→ Extracted information
_ _ _ _ _ _ _

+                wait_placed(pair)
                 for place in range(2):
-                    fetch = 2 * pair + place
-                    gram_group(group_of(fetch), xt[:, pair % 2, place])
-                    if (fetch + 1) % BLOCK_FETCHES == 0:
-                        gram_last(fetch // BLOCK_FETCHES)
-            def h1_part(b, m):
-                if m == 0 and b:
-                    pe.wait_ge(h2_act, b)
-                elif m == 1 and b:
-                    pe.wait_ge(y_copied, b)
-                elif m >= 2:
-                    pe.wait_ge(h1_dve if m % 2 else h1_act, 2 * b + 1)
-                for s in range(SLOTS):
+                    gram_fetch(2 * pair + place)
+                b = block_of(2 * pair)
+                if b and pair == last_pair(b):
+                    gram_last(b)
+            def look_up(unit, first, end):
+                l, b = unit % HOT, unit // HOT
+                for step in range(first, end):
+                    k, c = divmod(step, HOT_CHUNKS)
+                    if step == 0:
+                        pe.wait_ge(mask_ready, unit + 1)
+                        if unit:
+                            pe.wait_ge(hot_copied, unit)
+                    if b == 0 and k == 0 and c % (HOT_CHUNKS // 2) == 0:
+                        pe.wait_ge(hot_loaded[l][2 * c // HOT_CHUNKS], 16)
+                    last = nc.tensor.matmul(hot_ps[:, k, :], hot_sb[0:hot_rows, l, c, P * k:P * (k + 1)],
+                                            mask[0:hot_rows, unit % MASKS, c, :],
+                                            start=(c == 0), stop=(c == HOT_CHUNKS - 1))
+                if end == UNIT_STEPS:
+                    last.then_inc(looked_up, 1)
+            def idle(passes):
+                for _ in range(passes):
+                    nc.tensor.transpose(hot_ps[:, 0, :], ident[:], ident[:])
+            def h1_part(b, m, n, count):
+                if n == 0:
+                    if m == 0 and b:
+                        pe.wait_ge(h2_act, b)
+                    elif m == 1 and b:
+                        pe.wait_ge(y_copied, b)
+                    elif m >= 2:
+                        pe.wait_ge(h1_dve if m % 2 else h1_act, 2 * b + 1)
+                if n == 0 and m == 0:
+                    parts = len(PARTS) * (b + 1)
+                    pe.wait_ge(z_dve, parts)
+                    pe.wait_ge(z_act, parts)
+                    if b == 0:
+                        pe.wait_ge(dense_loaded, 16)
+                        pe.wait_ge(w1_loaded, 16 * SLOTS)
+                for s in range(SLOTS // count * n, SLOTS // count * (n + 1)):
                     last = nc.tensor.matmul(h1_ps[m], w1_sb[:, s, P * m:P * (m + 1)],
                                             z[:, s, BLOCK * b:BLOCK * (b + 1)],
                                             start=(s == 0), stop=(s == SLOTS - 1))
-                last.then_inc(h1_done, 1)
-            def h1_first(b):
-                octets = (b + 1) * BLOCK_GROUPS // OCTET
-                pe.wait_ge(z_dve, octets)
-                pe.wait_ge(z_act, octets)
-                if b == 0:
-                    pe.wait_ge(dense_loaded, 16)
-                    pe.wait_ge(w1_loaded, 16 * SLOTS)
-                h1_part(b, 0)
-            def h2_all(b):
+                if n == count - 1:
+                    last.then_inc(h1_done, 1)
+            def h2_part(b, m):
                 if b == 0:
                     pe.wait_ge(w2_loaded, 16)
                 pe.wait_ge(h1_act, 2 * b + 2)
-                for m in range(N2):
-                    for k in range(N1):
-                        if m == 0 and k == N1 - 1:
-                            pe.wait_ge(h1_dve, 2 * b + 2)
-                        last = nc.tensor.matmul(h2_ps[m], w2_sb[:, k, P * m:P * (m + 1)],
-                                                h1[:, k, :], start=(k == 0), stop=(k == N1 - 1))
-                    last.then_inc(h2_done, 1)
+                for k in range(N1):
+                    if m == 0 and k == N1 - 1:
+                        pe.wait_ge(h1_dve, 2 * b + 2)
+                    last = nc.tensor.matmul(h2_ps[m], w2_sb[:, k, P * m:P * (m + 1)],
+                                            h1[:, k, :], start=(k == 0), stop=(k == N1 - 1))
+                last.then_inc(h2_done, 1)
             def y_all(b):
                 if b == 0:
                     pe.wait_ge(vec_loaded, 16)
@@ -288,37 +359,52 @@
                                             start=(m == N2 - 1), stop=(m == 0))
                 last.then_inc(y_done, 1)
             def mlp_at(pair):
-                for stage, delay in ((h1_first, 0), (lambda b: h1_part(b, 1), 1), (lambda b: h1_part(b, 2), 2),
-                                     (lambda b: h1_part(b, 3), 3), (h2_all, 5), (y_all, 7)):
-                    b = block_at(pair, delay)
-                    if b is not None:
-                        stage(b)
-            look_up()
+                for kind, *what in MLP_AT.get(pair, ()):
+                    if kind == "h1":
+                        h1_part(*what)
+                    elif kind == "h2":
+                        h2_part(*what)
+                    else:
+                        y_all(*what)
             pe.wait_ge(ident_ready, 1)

_ _ _ _ _ _ _

→ Prompt
Copy out the lines above that hold the string "SLOTS".

→ Your response
-                for s in range(SLOTS):
+                        pe.wait_ge(w1_loaded, 16 * SLOTS)
+                for s in range(SLOTS // count * n, SLOTS // count * (n + 1)):
                                             start=(s == 0), stop=(s == SLOTS - 1))
-                    pe.wait_ge(w1_loaded, 16 * SLOTS)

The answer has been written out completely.